(Problem requirements):
Find the word "place" in the records below. List each line containing it.

(Data under study):
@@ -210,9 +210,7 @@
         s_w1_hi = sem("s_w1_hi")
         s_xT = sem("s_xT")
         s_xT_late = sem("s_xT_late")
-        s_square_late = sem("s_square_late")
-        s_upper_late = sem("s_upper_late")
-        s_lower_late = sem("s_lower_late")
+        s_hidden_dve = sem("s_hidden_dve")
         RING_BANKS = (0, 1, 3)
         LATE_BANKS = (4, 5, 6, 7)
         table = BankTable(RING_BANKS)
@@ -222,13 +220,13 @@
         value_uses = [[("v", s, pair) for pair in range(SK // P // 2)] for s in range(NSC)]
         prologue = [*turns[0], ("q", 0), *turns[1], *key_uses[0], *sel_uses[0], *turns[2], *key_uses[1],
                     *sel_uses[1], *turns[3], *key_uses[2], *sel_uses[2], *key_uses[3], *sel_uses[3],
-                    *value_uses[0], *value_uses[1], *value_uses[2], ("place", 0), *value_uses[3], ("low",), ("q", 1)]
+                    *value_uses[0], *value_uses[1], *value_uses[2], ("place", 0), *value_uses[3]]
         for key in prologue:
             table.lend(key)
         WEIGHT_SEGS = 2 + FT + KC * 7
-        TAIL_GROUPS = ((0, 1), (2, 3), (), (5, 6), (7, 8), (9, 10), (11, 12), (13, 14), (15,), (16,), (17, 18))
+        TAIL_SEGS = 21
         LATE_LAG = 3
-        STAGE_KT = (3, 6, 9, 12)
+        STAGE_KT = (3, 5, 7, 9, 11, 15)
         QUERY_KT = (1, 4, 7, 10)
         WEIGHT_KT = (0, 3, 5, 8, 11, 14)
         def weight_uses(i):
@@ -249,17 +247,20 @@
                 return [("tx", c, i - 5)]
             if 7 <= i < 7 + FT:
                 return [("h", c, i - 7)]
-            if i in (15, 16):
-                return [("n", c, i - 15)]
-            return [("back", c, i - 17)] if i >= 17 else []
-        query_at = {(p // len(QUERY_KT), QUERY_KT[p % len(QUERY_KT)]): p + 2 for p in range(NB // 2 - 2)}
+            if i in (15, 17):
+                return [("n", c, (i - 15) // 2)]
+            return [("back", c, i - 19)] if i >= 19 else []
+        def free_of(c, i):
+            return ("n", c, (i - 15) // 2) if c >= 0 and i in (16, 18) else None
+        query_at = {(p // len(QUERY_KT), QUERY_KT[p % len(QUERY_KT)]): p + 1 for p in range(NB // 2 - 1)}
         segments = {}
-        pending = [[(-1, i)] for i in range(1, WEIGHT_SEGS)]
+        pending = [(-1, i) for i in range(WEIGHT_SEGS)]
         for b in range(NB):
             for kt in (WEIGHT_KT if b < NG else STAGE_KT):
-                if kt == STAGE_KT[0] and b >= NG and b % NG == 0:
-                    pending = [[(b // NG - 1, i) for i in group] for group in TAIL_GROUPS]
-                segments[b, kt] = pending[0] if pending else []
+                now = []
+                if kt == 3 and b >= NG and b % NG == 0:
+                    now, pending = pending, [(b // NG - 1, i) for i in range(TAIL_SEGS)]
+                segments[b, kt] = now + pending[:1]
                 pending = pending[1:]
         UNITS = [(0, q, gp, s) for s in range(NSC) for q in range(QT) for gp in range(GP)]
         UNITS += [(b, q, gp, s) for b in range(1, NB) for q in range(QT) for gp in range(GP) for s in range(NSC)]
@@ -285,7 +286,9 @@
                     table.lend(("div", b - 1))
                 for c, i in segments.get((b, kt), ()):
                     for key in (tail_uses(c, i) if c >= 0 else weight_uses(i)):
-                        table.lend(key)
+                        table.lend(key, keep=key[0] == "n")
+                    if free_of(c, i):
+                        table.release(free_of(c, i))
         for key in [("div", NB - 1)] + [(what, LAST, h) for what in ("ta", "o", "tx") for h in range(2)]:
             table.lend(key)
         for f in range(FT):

(Result of the task):
-                    *value_uses[0], *value_uses[1], *value_uses[2], ("place", 0), *value_uses[3], ("low",), ("q", 1)]
+                    *value_uses[0], *value_uses[1], *value_uses[2], ("place", 0), *value_uses[3]]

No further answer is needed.